4. Gegen diesen Bescheid erhob die BF durch die im Spruch genannte Rechtsvertretung (im Folgenden: RV) Beschwerde an das Bundesverwaltungsgericht. Darin wurde beantragt, den angefochtenen Bescheid zu beheben und der BF eine "Aufenthaltsberechtigung plus" zu erteilen, in eventu den angefochtenen Bescheid wegen Rechtswidrigkeit zur Gänze zu beheben, und die Angelegenheit zur neuerlichen Durchführung eines Verfahrens und Erlassung eines neuen Bescheides an das BFA zurückzuverweisen, jedenfalls eine mündliche Verhandlung durchzuführen.
5. Die Beschwerde und der zugehörige Verwaltungsakt wurden vom BFA dem Bundesverwaltungsgericht (im Folgenden: BVwG) am 16.08.2018 vorgelegt und langten dort am 20.08.2018 ein.
II. Das Bundesverwaltungsgericht hat erwogen:
1. Feststellungen:
1.1. Die BF führt die im Spruch angegebene Identität (Name und Geburtsdatum), ist ledig, frei von Obsorgepflichten, Staatsbürgerin Bosnien-Herzegowinas und somit Drittstaatsangehörige im Sinne des § 2 Abs. 4 Z 10 FPG. Sie hält sich seit 28.01.2014 im Bundesgebiet auf und verfügte bis zum 11.03.2017 über eine Aufenthaltsbewilligung "Studierende", ausgestellt vom Amt der XXXX Landesregierung. Mit Erkenntnis des Landesverwaltungsgerichtes Steiermark, Zahl LVwG 26.9.1785/2017-9 vom 19.03.2018 wurde die Beschwerde der BF gegen den vom Landeshauptmann XXXX am 19.05.2017 zu Zahl XXXX erlassenen Bescheides, mit welchem ihre Aufenthaltsbewilligung "Studierende" nicht verlängert wurde, als unbegründet abgewiesen. Diese Entscheidung erwuchs in der Folge in Rechtskraft. Aus diesem Anlass stellte sie am XXXX.2018 den gegenständlichen Antrag.
1.2. In Bosnien lebte die BF gemeinsam mit ihren Eltern im gemeinsamen Haushalt. Sie studierte an der Universität in XXXX Germanistik. Ihre Mutter ist mittlerweile verstorben, mit dem Vater pflegt die BF keinen Kontakt. Eine Schwester der BF lebt in Kroatien, ein Bruder in Finnland. Der Lebensmittelpunkt der BF liegt in Österreich.
1.3. Die BF lebt derzeit in keiner Beziehung und belegt seit dem Sommersemester 2014 auf der XXXX das Studium "Transkulturelle Kommunikation", welches sie nach wie vor erfolgreich absolviert.
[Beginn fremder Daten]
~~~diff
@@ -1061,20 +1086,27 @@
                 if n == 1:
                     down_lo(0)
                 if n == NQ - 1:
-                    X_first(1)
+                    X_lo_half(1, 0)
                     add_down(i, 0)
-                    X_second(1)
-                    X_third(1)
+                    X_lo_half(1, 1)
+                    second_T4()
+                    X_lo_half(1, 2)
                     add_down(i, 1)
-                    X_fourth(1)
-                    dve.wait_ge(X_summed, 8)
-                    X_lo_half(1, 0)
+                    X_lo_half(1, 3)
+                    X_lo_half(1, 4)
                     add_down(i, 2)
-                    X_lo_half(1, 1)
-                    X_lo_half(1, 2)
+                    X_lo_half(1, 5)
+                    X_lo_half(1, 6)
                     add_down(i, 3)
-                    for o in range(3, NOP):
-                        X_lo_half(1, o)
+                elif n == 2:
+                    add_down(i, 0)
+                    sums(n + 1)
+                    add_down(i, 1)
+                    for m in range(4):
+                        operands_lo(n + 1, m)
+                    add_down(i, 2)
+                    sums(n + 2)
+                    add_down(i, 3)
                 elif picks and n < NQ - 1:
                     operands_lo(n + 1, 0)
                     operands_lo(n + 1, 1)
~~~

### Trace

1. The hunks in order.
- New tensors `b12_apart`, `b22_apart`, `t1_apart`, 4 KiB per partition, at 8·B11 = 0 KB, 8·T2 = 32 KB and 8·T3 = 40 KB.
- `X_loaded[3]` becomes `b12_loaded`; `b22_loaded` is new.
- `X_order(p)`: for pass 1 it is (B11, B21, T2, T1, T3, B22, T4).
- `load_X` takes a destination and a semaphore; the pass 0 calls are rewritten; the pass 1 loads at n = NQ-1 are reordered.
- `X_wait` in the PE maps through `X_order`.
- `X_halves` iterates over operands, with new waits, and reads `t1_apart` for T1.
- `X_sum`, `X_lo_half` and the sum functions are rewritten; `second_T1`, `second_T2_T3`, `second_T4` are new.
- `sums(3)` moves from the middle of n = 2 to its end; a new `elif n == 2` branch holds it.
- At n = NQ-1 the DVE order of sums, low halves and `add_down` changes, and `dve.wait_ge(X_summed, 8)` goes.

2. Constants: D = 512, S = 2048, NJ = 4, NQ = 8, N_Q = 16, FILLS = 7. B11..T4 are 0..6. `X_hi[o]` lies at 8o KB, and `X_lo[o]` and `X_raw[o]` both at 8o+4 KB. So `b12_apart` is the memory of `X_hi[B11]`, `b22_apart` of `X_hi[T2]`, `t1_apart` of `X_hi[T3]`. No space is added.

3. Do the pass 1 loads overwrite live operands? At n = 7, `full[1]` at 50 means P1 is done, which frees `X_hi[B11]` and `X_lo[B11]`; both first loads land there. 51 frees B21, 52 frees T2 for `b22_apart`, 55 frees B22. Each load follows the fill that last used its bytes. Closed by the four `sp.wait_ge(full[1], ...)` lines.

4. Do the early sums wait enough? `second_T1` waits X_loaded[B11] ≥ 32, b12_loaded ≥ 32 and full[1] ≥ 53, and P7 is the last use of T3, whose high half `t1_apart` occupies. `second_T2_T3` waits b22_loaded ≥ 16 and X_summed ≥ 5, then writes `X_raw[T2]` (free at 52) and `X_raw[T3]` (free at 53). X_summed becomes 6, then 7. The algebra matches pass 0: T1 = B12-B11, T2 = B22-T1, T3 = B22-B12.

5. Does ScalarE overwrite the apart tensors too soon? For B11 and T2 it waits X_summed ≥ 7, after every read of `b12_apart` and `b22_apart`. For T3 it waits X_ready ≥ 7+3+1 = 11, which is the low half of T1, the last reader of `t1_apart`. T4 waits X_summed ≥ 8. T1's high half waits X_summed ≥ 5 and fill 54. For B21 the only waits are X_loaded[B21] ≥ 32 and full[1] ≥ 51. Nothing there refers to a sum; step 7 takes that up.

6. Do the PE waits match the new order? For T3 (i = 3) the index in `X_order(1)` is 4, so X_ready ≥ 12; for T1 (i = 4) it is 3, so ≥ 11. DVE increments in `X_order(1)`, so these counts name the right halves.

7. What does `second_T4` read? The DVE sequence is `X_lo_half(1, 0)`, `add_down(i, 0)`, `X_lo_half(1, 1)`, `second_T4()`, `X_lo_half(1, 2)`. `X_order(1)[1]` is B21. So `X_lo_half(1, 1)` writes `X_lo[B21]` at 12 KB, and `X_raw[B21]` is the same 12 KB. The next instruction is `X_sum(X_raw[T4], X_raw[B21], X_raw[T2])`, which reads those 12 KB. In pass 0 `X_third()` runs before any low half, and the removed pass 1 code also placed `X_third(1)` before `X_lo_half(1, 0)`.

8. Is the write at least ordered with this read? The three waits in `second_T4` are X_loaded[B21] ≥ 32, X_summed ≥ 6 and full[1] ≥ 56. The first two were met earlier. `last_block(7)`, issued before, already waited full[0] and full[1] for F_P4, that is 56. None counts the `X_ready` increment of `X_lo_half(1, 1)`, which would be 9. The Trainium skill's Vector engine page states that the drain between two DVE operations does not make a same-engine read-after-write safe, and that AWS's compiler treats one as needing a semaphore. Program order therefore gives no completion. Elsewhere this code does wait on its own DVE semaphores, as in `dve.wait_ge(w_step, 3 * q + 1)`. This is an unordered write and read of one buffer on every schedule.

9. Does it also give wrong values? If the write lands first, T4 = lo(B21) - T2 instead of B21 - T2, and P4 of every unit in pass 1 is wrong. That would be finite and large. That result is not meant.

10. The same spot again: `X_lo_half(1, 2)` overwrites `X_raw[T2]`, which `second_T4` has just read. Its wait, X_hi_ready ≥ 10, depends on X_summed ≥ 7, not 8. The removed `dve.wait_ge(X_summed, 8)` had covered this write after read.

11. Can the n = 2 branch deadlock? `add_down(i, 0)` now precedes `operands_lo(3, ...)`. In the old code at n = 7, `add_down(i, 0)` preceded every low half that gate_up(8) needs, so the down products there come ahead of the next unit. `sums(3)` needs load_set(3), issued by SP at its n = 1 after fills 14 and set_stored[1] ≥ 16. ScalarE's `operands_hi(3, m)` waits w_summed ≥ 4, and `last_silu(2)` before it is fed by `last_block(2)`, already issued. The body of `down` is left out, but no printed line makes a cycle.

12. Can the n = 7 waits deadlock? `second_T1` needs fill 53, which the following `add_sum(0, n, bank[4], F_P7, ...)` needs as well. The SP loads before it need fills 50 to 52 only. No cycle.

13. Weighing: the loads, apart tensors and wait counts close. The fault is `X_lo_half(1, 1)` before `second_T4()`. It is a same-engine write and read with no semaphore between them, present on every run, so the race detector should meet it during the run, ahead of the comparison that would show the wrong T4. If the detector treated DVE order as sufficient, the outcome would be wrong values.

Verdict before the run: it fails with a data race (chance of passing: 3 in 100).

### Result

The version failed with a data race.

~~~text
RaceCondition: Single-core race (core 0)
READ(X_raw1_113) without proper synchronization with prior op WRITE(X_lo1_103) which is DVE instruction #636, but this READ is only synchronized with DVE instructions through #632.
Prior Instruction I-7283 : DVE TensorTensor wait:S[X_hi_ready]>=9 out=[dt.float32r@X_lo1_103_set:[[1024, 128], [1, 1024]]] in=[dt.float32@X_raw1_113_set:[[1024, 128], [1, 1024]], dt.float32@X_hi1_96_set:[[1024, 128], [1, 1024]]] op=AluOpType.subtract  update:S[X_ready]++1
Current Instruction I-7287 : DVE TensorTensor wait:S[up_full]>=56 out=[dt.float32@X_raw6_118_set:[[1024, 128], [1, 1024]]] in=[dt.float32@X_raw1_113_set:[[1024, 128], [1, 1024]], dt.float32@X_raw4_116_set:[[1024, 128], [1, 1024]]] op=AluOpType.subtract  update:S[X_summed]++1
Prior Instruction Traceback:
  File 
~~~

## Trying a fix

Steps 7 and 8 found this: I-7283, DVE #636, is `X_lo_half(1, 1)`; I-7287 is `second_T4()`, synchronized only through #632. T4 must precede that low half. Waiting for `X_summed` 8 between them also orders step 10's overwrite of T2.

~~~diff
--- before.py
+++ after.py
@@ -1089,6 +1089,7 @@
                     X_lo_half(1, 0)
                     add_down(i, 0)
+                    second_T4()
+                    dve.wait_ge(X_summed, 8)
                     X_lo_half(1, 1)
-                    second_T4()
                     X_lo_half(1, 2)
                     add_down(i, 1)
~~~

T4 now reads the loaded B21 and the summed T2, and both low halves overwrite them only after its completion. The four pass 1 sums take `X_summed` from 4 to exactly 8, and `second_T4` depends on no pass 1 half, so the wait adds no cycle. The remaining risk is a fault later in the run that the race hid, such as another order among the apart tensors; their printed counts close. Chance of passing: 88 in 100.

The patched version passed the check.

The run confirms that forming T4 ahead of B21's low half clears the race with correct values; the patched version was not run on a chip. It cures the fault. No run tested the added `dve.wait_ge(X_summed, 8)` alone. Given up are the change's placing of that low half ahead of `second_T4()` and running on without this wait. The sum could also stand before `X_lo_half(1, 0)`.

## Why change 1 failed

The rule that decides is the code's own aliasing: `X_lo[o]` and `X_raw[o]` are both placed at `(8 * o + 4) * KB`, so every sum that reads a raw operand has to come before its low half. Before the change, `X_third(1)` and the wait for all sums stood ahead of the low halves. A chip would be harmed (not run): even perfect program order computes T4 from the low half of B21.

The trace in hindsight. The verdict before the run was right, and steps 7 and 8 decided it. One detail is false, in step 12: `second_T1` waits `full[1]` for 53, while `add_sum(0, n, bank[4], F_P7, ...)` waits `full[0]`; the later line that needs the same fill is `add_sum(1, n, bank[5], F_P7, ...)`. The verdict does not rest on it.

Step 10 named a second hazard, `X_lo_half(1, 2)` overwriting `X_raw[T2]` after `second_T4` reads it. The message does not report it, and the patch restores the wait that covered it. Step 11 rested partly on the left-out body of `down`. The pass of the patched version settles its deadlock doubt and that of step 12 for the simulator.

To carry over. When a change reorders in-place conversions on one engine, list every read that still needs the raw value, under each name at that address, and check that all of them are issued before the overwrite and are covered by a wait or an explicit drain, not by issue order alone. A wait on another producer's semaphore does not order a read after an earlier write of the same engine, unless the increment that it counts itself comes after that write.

1.4. Die BF ist gesund und arbeitsfähig.
1.5. Die BF war - beginnend mit 06.05.2014 bis dato - bei 4 Arbeitgeberin in insgesamt 5 Arbeitsverhältnissen tätig. Zuletzt ging sie vom 30.05.2018 bis 03.06.2018 bei der XXXX einer geringfügigen Beschäftigung nach. Aktuell ist sie - seit 12.07.2018 - bei der XXXX selbst versichert. Sie besitzt eine Einstellungszusage der XXXX, bei welcher sie bereits in den Jahren 2014 bis 2017 beschäftigt war. Die BF bezog bis dato und bezieht keinerlei Sozialleistungen.
1.6. Die BF verfügt über Deutschkenntnisse des Niveaus "C1" und ist strafrechtlich unbescholten. Zahlreiche Personen aus ihrem studentischen, beruflichen, sozialen und freundschaftlichem Umfeld unterstützen die BF bei ihrem Ansinnen, eine Aufenthaltsbewilligung zu erlangen und beschreiben diese als fleißig, hilfsbereit, ehrgeizig und sportlich.
2. Beweiswürdigung
2.1. Der oben angeführte Verfahrensgang ergibt sich aus dem unzweifelhaften und unbestrittenen Akteninhalt des vorgelegten Verwaltungsaktes der belangten Behörde und des vorliegenden Gerichtsaktes des BVwG.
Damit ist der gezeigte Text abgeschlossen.